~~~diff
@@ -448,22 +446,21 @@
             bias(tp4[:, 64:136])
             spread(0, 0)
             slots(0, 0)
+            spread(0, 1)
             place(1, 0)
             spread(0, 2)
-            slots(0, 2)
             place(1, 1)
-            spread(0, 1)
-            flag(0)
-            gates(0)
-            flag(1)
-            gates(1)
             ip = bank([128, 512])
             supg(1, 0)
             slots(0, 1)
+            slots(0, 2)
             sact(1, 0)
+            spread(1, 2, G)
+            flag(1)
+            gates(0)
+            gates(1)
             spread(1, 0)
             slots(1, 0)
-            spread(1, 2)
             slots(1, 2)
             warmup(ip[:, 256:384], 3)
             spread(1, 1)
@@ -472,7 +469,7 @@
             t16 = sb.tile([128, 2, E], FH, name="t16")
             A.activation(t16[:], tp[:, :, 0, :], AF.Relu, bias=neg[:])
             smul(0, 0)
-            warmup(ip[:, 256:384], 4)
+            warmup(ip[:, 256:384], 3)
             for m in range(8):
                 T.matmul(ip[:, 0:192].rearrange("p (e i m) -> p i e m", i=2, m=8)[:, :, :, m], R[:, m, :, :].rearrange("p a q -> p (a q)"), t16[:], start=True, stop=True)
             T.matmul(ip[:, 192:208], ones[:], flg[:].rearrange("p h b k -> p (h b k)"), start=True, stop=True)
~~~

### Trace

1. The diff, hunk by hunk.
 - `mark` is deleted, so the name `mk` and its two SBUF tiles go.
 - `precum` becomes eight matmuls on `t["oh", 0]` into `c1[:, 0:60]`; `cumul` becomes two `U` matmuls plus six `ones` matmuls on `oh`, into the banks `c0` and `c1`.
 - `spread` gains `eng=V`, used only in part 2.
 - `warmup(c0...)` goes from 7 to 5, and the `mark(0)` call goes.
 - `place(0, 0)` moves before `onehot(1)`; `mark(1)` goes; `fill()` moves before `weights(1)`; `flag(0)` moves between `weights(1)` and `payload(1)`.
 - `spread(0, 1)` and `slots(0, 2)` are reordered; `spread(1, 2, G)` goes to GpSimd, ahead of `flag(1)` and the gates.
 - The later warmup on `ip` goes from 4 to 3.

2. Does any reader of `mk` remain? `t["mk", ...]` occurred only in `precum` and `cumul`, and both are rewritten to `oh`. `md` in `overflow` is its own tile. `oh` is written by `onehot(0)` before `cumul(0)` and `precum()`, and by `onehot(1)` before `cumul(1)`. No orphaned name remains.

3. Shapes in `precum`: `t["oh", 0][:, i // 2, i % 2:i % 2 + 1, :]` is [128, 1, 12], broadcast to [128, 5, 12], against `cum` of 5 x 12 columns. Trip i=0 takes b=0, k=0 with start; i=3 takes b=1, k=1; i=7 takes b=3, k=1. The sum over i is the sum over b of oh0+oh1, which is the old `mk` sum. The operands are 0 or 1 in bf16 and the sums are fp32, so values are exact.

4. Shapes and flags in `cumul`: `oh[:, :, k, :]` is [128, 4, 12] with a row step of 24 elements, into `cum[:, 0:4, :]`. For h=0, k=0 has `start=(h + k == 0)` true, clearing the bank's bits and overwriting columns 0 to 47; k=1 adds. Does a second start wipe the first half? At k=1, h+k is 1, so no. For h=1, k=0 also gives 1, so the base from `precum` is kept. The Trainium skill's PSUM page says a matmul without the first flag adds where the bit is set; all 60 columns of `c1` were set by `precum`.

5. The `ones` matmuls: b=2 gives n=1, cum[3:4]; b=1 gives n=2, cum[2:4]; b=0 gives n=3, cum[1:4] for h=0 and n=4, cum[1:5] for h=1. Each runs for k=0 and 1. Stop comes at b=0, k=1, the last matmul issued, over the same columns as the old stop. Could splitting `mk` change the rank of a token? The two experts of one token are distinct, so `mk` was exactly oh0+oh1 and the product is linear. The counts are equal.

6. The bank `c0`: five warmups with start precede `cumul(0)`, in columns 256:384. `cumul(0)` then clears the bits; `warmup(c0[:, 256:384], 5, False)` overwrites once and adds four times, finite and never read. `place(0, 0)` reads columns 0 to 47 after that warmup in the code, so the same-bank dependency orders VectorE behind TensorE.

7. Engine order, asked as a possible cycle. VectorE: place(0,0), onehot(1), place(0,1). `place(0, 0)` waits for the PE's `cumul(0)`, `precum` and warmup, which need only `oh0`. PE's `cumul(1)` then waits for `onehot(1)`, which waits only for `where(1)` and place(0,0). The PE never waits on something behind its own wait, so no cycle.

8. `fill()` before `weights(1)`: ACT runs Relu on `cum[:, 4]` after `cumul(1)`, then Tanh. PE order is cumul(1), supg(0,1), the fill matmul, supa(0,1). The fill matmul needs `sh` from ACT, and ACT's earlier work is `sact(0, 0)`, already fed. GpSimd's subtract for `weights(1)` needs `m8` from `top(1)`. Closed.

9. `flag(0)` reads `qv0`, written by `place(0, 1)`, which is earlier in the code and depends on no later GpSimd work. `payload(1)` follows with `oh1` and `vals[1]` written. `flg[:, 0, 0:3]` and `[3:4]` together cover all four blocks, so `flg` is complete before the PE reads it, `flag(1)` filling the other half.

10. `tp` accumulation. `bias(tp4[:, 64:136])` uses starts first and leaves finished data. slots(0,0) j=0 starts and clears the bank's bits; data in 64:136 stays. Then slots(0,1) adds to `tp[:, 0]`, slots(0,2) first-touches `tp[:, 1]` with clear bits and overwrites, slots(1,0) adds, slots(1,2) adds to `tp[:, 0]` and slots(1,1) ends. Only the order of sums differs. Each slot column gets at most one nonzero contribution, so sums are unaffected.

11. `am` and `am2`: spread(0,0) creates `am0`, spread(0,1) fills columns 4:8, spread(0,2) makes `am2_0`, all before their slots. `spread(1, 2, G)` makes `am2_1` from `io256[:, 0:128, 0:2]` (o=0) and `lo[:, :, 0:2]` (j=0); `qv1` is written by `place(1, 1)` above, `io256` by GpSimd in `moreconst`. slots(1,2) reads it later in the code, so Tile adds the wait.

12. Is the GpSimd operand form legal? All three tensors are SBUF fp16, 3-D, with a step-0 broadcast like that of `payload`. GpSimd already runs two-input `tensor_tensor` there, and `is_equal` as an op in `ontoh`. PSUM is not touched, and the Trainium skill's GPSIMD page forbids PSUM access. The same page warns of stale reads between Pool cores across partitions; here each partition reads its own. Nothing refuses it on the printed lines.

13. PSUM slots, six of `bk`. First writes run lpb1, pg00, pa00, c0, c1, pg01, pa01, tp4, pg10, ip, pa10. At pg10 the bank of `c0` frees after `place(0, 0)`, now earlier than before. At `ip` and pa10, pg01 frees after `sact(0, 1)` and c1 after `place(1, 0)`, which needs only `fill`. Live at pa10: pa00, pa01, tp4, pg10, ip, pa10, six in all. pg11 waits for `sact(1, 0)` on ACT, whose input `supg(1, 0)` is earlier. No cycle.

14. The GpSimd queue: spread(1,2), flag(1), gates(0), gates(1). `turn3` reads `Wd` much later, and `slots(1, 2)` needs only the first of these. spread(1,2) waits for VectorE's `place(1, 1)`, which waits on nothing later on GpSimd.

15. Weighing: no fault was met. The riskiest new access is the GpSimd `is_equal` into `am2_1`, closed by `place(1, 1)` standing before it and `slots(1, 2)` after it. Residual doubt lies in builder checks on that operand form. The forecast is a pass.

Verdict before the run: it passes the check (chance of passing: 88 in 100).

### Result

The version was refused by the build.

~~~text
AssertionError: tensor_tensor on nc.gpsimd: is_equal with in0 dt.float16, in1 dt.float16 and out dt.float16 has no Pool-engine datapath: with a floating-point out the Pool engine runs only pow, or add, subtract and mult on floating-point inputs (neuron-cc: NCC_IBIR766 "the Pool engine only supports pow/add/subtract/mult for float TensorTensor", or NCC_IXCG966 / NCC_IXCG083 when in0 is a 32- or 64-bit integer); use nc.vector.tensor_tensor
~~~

• The task: Within the material above, the line with "and the gates." opens the range and the line with "3. Shapes in" closes it; reproduce that range word for word.

• Solution to this exercise:
 - `spread(0, 1)` and `slots(0, 2)` are reordered; `spread(1, 2, G)` goes to GpSimd, ahead of `flag(1)` and the gates.
 - The later warmup on `ip` goes from 4 to 3.

2. Does any reader of `mk` remain? `t["mk", ...]` occurred only in `precum` and `cumul`, and both are rewritten to `oh`. `md` in `overflow` is its own tile. `oh` is written by `onehot(0)` before `cumul(0)` and `precum()`, and by `onehot(1)` before `cumul(1)`. No orphaned name remains.

3. Shapes in `precum`: `t["oh", 0][:, i // 2, i % 2:i % 2 + 1, :]` is [128, 1, 12], broadcast to [128, 5, 12], against `cum` of 5 x 12 columns. Trip i=0 takes b=0, k=0 with start; i=3 takes b=1, k=1; i=7 takes b=3, k=1. The sum over i is the sum over b of oh0+oh1, which is the old `mk` sum. The operands are 0 or 1 in bf16 and the sums are fp32, so values are exact.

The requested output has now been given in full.